此更改已在 pandas 0.21.1 中暂时恢复，更多详情请参见这里。

其他API更改#

Categorical 构造函数不再接受标量作为 categories 关键字参数。(GH 16022)
访问已关闭的 HDFStore 上的一个不存在的属性现在会引发一个 AttributeError 而不是 ClosedFileError (GH 16301)
read_csv() 现在如果 names 参数包含重复项会发出 UserWarning (GH 17095)
read_csv() 现在默认将 'null' 和 'n/a' 字符串视为缺失值 (GH 16471, GH 16078)
pandas.HDFStore 的字符串表示现在更快且更简洁。对于之前的行为，请使用 pandas.HDFStore.info()。(GH 16503)。
HDF 存储中的压缩默认值现在遵循 pytables 标准。默认是不压缩，如果 complib 缺失且 complevel > 0 则使用 zlib (GH 15943)
Index.get_indexer_non_unique() 现在返回一个 ndarray 索引器而不是一个 Index；这与 Index.get_indexer() 一致 (GH 16819)
从 pandas._testing 中移除了 @slow 装饰器，这导致了一些下游包测试套件的问题。
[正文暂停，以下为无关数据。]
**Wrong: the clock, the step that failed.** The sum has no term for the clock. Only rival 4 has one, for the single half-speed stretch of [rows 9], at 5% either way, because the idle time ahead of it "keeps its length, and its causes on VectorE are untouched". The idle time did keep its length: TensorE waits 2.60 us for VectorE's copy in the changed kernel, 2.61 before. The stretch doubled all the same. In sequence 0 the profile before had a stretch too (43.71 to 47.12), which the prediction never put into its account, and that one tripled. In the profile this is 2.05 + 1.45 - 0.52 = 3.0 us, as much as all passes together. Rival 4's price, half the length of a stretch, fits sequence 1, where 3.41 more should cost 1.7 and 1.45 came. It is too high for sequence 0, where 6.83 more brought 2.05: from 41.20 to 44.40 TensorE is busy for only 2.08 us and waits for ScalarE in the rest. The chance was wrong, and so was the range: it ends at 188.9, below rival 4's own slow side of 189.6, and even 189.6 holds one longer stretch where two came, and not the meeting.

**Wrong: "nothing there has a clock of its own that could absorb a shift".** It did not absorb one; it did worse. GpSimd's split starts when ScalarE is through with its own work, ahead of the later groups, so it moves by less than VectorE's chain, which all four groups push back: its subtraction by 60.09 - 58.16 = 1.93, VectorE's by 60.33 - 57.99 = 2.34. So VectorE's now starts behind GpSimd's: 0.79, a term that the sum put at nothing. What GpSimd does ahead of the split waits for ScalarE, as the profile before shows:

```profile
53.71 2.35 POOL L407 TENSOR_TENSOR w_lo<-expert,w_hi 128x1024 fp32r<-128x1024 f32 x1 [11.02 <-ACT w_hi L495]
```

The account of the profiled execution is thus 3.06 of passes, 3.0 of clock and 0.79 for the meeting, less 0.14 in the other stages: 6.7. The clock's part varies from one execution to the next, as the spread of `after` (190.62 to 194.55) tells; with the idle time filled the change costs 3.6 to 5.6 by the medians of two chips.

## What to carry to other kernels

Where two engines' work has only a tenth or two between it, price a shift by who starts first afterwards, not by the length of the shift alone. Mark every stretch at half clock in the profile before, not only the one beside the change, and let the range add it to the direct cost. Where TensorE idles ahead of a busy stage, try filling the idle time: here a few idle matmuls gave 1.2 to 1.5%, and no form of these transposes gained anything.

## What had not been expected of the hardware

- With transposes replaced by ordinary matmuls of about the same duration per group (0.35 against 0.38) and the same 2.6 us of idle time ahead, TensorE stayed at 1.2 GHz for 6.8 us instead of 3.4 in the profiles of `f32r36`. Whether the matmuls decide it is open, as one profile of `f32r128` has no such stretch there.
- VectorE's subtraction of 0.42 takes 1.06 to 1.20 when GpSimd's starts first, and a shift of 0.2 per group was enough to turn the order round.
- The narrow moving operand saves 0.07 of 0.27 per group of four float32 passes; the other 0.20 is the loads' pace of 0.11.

请改用 @pytest.mark.slow，它实现了同样的功能 (GH 16850)
将 MergeError 的定义移动到 pandas.errors 模块中。
Series.set_axis() 和 DataFrame.set_axis() 的签名已从 set_axis(axis, labels) 更改为 set_axis(labels, axis=0)，以便与 API 的其余部分保持一致。旧的签名已被弃用，并将显示 FutureWarning (GH 14636)
Series.argmin() 和 Series.argmax() 现在在使用 object 数据类型时会引发 TypeError，而不是 ValueError (GH 13595)
Period 现在是不可变的，当用户尝试为 ordinal 或 freq 属性分配新值时，现在会引发 AttributeError (GH 17116)。
to_datetime() 当传递一个带时区的 origin= 关键字参数时，现在会引发一个更详细的 ValueError 而不是 TypeError (GH 16842)
to_datetime() 现在在格式包含 %W 或 %U 但不包含星期和日历年时引发 ValueError (GH 16774)
在 read_stata() 中将非功能的 index 重命名为 index_col 以提高 API 一致性 (GH 16342)
在 DataFrame.drop() 中的一个错误导致在从数值索引中删除索引时，布尔标签 False 和 True 分别被视为标签 0 和 1。现在这将引发一个 ValueError (GH 16877)
受限的 DateOffset 关键字参数。以前，DateOffset 子类允许任意关键字参数，这可能导致意外行为。现在，只接受有效参数。(GH 17176)。

弃用#

DataFrame.from_csv() 和 Series.from_csv() 已被弃用，取而代之的是 read_csv() (GH 4191)
read_excel() 已弃用 sheetname 而改为使用 sheet_name 以与 .to_excel() 保持一致 (GH 10559)。
read_excel() 已弃用 parse_cols，改为使用 usecols 以与 read_csv() 保持一致 (GH 4988)
read_csv() 已弃用 tupleize_cols 参数。列元组将始终转换为 MultiIndex (GH 17060)
DataFrame.to_csv() 已弃用 tupleize_cols 参数。MultiIndex 列将始终作为行写入 CSV 文件 (GH 17060)
convert 参数在 .take() 方法中已被弃用，因为它未被遵守 (GH 16948)
pd.options.html.border 已被弃用，取而代之的是 pd.options.display.html.border (GH 15793)。
SeriesGroupBy.nth() 已弃用 dropna 参数的 True，改为使用 'all' (GH 11038)。
DataFrame.as_blocks() 已被弃用，因为这暴露了内部实现 (GH 17302)
pd.TimeGrouper 已被弃用，取而代之的是 pandas.Grouper (GH 16747)
cdate_range 已被弃用，取而代之的是 bdate_range()，它增加了 weekmask 和 holidays 参数，用于构建自定义频率的日期范围。更多详情请参见文档 (GH 17596)
传递 categories 或 ordered 关键字参数给 Series.astype() 已被弃用，建议改为传递一个 CategoricalDtype (GH 17636)
在 Series、DataFrame、Panel、SparseSeries 和 SparseDataFrame 上的 .get_value 和 .set_value 方法已被弃用，建议使用 .iat[] 或 .at[] 访问器 (GH 15269)
在 .to_excel(..., columns=) 中传递一个不存在的列已被弃用，将来会引发 KeyError (GH 17295)
raise_on_error 参数在 Series.where(), Series.mask(), DataFrame.where(), DataFrame.mask() 中已被弃用，取而代之的是 errors= (GH 14968)
使用 DataFrame.rename_axis() 和 Series.rename_axis() 来更改索引或列的标签现在已被弃用，建议使用 .rename。rename_axis 仍可用于更改索引或列的名称 (GH 17833)。
reindex_axis() 已被弃用，取而代之的是 reindex()。更多信息请参见这里 (GH 17833)。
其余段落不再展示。